Scalability as a first-class goal. The first paper extensively emphasizes that scalability was a primary design goal even before the system was built. This is critical since the web is always growing.
The diagrams in the second paper regarding PageRank calculation make the algorithm and scoring easy to understand.
The evaluation and testing in both papers is thorough. The authors extensively benchmarked against existing technologies to demonstrate that their system outperforms the rest.

Weaknesses

The first paper covers many different subsystems but only provides an overview of each. More in-depth design details would have been helpful for appreciating the power of the system.
BigFiles is mentioned in just a few lines.

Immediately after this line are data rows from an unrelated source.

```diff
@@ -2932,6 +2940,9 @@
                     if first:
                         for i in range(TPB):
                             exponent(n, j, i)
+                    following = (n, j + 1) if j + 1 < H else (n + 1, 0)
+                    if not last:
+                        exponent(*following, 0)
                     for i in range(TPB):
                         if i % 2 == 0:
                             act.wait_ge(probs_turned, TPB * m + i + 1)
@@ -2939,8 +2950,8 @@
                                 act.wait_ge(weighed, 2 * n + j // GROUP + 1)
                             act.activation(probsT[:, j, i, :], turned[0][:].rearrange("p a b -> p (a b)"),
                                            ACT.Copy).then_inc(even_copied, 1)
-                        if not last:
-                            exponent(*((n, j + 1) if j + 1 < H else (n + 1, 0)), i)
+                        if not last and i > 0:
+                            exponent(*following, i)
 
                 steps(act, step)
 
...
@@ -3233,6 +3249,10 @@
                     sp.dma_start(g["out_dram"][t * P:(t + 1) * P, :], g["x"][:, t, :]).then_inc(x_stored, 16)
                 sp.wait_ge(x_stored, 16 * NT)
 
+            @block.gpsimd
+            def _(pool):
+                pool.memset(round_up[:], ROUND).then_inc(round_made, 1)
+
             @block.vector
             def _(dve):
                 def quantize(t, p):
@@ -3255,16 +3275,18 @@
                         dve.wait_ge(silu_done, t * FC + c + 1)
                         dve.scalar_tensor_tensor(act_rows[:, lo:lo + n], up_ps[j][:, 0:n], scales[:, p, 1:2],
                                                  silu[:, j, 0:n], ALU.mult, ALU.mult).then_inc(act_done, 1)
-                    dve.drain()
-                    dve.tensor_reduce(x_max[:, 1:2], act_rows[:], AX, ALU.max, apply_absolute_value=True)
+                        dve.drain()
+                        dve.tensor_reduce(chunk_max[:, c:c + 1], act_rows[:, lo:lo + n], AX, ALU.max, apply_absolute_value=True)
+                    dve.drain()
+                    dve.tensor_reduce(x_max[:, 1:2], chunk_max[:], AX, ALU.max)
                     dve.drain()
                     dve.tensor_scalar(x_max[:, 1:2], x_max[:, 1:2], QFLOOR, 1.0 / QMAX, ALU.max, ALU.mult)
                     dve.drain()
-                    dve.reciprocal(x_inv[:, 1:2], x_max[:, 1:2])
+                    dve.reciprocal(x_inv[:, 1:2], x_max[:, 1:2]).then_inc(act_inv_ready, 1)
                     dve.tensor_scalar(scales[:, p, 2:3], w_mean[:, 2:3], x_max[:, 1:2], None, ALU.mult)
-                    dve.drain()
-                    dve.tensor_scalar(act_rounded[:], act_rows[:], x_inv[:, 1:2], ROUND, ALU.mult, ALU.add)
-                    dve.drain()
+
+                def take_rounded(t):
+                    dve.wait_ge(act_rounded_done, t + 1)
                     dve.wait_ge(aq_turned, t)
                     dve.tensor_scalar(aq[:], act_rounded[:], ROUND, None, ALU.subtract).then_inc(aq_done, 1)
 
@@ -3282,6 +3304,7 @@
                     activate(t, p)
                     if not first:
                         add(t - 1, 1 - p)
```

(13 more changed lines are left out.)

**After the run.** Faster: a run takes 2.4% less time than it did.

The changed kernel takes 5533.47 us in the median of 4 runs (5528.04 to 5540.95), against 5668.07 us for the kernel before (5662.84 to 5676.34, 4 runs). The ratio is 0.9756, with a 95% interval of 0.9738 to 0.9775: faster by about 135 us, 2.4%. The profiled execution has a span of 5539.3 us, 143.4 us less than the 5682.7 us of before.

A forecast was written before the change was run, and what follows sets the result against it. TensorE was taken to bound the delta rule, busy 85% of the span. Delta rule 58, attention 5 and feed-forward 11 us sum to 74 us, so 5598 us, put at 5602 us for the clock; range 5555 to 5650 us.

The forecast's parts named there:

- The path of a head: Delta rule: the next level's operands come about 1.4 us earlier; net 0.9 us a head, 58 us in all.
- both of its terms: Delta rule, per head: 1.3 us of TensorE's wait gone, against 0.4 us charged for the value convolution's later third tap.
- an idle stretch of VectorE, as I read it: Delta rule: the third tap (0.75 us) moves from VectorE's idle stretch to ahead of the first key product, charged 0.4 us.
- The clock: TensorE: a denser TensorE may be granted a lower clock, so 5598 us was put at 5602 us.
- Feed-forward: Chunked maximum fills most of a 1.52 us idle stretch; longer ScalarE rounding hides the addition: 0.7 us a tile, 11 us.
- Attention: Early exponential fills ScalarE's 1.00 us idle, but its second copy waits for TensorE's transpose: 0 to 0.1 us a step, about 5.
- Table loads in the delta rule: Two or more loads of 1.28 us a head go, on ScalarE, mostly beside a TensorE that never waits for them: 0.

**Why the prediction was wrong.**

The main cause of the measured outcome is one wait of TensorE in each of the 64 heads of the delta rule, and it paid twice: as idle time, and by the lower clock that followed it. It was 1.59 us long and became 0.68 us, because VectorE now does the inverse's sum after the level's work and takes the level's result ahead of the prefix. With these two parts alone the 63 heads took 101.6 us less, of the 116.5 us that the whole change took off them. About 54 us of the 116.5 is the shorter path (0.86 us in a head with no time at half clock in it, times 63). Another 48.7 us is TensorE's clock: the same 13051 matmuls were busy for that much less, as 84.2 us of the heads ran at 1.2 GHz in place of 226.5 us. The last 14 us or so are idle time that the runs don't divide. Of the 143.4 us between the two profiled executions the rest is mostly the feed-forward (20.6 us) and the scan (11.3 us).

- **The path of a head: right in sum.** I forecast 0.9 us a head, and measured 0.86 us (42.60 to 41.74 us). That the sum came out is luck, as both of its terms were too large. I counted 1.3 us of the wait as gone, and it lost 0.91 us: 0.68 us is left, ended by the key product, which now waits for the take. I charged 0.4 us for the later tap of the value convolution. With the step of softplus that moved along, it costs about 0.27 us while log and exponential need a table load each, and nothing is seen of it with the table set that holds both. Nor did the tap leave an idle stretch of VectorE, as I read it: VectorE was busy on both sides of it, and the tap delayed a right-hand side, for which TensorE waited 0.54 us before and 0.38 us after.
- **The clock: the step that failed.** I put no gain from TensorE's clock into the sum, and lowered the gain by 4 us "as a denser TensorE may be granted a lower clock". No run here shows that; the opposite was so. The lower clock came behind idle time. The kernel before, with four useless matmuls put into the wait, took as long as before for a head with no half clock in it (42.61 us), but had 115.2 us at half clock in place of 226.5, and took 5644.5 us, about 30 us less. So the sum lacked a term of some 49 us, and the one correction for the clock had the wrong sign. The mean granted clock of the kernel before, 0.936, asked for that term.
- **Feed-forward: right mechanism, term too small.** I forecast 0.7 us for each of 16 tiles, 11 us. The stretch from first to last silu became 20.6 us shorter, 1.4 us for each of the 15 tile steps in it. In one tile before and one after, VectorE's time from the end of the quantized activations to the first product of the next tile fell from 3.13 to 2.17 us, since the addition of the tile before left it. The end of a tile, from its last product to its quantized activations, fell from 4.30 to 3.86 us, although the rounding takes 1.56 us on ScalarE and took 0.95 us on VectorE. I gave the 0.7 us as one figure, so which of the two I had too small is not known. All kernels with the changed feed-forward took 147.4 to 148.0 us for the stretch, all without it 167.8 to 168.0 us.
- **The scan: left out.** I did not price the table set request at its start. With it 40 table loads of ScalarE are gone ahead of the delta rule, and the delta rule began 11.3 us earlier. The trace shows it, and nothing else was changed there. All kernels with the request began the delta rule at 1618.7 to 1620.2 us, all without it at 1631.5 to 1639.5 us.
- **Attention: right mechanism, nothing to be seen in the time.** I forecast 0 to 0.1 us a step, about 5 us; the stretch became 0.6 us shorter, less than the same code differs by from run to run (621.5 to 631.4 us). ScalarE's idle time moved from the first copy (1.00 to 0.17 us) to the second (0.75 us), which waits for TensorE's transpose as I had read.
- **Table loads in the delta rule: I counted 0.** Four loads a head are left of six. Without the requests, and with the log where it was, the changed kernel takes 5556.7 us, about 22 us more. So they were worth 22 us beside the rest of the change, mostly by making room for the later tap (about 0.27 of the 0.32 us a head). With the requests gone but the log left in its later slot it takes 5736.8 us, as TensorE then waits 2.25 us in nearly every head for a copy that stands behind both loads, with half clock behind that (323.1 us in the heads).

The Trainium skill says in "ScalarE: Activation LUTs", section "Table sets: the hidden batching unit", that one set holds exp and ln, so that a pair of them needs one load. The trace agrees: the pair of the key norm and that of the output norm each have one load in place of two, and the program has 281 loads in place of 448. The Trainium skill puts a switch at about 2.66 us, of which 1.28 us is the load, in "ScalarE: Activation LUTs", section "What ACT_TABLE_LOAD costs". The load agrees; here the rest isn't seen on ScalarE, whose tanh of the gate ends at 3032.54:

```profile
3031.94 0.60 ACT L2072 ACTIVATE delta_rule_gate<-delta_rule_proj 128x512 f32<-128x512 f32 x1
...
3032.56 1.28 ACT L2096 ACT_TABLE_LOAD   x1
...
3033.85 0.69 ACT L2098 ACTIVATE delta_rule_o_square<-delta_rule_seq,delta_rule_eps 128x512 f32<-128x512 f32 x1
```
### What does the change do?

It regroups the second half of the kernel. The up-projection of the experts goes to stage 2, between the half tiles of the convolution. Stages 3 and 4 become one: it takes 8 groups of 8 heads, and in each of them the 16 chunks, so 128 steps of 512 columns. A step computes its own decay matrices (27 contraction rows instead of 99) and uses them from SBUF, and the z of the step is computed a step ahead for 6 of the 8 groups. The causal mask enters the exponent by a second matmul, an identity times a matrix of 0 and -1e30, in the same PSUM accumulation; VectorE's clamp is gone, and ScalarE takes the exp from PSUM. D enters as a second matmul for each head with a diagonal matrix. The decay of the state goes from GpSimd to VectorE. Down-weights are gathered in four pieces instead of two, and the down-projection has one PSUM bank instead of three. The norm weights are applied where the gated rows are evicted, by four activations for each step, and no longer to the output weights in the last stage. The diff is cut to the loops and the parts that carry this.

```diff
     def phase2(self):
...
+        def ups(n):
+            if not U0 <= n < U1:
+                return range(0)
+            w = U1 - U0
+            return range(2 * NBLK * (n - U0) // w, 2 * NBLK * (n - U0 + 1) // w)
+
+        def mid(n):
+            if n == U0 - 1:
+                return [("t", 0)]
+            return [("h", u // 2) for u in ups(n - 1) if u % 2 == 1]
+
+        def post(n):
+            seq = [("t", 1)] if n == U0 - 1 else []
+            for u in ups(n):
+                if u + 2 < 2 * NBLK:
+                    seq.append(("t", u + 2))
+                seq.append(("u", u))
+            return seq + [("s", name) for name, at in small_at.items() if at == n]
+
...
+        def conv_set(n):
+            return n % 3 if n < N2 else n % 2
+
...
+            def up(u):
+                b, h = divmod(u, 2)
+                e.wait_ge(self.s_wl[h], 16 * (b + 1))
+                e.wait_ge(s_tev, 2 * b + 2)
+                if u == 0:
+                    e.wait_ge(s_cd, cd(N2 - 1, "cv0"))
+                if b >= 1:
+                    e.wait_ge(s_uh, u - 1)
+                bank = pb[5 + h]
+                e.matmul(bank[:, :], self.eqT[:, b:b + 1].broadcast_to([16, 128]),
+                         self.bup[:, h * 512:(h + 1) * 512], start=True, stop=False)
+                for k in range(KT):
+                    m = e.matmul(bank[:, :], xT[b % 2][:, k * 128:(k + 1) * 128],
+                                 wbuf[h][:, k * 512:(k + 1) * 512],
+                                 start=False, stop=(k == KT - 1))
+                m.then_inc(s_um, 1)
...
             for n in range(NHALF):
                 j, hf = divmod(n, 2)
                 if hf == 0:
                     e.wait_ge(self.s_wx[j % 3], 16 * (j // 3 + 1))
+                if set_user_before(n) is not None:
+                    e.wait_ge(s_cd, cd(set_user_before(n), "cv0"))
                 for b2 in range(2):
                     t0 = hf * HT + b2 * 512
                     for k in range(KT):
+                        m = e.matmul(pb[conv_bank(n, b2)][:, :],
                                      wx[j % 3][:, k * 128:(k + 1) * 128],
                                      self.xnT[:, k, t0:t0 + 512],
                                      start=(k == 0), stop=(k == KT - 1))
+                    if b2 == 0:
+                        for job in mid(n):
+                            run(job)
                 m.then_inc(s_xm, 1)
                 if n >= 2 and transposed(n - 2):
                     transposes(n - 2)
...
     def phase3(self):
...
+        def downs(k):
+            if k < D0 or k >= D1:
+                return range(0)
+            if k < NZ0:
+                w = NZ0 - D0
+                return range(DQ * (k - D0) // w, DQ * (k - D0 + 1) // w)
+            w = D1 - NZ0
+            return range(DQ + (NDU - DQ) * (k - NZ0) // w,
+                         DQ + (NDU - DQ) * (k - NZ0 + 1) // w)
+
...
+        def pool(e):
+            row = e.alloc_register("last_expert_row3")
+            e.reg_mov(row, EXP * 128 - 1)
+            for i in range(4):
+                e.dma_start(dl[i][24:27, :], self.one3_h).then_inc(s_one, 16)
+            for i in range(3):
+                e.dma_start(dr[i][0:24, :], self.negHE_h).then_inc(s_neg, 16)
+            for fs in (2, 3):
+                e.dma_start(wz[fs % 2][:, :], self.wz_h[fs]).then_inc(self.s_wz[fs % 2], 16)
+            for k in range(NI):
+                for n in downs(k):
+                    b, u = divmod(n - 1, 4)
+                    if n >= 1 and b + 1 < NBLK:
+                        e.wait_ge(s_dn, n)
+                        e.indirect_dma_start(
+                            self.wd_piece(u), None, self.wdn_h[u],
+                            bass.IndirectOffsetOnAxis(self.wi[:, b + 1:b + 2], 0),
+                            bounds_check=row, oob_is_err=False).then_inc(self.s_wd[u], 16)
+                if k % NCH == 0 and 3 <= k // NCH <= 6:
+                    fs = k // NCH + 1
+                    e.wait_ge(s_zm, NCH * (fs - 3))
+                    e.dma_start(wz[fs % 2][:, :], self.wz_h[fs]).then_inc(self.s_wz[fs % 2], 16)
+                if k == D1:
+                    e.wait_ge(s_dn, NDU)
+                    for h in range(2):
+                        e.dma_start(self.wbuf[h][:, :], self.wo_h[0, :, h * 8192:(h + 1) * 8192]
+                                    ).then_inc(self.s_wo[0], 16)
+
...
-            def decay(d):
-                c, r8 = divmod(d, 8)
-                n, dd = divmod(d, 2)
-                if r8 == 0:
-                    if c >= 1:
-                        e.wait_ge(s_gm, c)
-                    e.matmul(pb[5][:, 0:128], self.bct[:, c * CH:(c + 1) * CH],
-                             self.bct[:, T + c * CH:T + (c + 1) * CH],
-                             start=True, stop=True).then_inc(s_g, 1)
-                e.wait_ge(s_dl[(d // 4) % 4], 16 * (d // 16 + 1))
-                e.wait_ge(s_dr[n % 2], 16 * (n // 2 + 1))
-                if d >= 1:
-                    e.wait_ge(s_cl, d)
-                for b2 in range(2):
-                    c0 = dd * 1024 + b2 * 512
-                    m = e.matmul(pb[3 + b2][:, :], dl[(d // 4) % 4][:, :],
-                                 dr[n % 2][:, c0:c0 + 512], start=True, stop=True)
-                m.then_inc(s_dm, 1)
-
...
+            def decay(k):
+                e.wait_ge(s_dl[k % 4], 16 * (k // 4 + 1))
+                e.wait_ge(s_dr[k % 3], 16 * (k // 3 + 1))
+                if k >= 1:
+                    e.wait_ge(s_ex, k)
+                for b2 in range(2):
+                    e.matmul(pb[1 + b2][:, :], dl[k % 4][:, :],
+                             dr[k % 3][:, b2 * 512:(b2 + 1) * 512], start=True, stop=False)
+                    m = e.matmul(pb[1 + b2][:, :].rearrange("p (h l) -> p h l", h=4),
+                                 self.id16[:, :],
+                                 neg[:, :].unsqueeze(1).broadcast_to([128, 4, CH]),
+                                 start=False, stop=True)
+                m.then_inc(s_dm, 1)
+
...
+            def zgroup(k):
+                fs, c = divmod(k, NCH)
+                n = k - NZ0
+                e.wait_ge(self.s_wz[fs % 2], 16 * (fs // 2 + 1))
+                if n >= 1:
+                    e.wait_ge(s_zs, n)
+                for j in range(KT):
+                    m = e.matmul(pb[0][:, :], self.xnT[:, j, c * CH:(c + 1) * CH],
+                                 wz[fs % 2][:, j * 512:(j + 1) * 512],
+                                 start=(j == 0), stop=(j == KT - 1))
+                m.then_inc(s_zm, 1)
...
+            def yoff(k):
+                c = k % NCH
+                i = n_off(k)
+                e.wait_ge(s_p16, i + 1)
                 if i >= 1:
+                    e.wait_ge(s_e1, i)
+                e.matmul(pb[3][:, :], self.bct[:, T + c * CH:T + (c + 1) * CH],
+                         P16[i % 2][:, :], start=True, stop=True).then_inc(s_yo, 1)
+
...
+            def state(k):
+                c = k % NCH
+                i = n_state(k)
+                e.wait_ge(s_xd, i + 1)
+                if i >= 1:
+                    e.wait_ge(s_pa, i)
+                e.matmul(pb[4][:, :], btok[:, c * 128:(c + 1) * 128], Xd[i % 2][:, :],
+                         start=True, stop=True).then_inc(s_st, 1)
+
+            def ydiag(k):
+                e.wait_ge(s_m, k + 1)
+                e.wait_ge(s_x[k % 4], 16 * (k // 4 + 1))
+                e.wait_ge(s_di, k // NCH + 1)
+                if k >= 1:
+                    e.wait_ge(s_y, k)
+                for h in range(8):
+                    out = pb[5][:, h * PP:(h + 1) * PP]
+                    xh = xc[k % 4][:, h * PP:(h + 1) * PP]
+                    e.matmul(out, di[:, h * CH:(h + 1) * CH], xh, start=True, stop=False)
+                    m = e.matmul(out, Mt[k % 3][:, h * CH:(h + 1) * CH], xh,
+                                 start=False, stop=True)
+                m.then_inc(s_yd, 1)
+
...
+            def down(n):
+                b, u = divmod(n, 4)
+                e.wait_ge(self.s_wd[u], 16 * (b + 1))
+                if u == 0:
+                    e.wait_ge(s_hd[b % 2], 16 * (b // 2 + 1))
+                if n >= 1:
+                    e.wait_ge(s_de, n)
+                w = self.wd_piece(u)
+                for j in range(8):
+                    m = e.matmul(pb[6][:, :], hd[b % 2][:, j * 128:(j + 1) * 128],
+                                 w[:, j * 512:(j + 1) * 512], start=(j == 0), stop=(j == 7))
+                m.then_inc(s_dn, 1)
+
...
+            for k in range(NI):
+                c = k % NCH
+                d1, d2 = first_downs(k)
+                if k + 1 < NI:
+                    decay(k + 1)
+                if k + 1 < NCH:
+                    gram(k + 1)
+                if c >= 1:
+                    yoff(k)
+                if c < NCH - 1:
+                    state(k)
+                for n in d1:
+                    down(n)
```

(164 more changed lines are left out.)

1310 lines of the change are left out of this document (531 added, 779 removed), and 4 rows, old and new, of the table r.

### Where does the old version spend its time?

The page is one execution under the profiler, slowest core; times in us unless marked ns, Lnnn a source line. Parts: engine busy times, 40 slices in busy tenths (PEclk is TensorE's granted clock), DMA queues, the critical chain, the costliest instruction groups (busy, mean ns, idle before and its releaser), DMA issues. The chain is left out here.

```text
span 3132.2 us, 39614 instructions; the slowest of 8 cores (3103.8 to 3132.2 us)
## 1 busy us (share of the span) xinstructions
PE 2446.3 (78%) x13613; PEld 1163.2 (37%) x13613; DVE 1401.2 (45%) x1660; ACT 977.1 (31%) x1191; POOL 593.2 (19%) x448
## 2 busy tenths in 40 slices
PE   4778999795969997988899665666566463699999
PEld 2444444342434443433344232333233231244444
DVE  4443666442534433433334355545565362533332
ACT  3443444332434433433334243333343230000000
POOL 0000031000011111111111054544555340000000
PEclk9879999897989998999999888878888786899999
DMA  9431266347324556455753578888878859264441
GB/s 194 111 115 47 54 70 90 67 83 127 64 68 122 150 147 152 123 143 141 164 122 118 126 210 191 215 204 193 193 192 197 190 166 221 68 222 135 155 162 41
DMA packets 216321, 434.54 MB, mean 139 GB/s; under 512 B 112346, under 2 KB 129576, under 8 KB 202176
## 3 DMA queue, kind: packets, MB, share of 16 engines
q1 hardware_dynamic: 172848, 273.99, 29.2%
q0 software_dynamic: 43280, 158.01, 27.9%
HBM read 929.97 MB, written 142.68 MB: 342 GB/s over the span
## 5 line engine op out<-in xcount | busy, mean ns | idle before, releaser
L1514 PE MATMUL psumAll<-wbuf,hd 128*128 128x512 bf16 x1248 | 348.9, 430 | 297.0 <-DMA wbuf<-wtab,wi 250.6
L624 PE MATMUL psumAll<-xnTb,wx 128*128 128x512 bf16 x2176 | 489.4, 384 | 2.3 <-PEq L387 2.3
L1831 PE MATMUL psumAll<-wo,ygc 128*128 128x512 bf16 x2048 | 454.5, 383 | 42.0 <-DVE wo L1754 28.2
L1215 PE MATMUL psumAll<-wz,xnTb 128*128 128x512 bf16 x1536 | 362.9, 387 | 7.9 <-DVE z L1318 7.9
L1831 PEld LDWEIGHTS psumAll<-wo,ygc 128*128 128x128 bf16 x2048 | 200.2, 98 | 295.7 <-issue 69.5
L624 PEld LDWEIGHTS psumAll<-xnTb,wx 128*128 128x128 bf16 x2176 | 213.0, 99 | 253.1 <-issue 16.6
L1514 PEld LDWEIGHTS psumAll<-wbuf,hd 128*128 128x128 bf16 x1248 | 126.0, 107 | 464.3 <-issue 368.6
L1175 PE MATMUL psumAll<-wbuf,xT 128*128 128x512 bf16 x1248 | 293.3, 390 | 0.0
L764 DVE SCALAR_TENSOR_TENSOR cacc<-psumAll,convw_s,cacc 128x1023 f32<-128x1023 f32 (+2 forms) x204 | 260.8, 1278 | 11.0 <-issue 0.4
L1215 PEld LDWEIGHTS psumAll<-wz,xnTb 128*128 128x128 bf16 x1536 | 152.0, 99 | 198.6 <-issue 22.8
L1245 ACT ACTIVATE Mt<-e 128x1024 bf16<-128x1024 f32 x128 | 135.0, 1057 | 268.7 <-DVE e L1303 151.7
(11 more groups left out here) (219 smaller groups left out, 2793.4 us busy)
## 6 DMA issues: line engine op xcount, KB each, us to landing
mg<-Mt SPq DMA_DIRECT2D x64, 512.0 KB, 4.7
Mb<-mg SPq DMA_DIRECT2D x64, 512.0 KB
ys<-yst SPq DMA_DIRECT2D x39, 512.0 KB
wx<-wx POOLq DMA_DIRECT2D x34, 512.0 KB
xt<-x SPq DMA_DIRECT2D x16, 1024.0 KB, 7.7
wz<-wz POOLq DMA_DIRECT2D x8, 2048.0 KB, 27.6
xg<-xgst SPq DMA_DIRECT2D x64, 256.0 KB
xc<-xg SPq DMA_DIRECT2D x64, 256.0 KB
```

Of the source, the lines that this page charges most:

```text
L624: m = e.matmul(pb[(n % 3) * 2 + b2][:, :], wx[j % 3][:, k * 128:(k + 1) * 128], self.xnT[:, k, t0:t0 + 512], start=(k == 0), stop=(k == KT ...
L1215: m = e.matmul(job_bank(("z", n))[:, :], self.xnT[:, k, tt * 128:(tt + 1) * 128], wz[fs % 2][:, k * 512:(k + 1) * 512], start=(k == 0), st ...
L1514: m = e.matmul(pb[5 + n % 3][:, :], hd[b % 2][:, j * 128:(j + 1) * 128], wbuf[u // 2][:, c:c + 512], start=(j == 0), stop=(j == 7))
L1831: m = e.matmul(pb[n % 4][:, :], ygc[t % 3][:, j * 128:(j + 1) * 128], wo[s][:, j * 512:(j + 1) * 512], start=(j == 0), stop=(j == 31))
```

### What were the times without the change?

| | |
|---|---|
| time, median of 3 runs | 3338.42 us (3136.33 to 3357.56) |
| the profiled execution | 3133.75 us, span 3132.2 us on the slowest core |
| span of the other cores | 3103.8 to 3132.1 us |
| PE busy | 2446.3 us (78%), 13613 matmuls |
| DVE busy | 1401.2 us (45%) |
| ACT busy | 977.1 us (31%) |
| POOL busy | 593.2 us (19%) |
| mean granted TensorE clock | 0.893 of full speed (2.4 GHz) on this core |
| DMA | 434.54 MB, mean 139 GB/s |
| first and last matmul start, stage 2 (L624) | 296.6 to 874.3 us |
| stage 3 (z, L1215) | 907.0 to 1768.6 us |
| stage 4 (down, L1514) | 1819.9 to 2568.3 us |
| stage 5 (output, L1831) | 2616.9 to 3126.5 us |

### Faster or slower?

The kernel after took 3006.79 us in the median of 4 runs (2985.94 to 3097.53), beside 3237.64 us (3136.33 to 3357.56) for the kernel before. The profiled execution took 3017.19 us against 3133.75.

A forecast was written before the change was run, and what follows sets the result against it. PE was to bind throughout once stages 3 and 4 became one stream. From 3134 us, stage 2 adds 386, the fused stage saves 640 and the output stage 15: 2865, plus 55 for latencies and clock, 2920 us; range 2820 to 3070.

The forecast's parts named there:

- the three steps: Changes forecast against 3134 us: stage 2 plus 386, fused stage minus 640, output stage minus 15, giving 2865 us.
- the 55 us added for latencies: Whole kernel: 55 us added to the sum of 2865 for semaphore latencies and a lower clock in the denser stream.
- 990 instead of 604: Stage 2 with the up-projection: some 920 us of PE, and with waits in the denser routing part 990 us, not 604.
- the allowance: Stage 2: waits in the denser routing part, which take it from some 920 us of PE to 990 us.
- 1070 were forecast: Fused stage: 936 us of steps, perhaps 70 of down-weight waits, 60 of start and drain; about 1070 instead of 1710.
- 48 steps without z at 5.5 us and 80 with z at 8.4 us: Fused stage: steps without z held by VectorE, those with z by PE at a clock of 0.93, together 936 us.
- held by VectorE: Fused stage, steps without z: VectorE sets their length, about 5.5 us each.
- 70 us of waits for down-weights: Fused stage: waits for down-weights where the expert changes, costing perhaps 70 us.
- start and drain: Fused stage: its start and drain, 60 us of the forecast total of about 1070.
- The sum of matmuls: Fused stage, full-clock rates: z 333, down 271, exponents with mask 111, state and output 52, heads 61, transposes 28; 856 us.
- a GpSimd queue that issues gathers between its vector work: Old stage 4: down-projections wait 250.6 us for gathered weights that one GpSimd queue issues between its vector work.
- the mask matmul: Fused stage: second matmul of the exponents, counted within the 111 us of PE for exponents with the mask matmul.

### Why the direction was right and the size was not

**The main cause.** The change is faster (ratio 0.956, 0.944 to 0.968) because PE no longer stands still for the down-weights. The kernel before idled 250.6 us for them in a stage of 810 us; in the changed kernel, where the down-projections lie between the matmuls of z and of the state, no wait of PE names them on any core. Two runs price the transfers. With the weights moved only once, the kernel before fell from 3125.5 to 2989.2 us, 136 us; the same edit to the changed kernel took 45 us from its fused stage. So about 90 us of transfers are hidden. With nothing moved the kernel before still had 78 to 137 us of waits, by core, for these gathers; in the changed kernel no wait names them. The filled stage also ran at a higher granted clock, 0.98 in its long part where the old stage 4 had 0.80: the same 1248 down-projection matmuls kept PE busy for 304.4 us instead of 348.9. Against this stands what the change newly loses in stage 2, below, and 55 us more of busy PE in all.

The authors should have provided more information about where it is used and what features it offers.
There are numerous spelling mistakes in the papers (e.g., “exenral,” “Th”). Additionally, the formatting felt more like an article than a formal research paper, as it did not use the standard two-column layout.

Discussion Questions

It would be interesting to see results from combining the URLResolver and Indexer into a single subsystem. Since the Indexer sends data to the URLResolver and both dump data into Barrels, could combining them lead to better performance?
Does the Lexicon support different languages? How would the system perform as the number of Lexicon words increases?
The papers do not mention the hardware setup used in experiments. Variations in RAM, CPU speed, and other specifications can significantly affect lookup speed. How would the in-memory hashmap compare with today’s memory capabilities?
It would have been interesting to see how query expansion would fit into their search algorithm. They discuss user personalization, but it would be valuable to understand how it integrates with their search model.
What are the results of rank merging? Whether it improves precision or recall is an important question to answer.
What is the initial dataset for PageRank – from which web page does the algorithm start? How many iterations would it require to converge on today’s web is a fascinating question.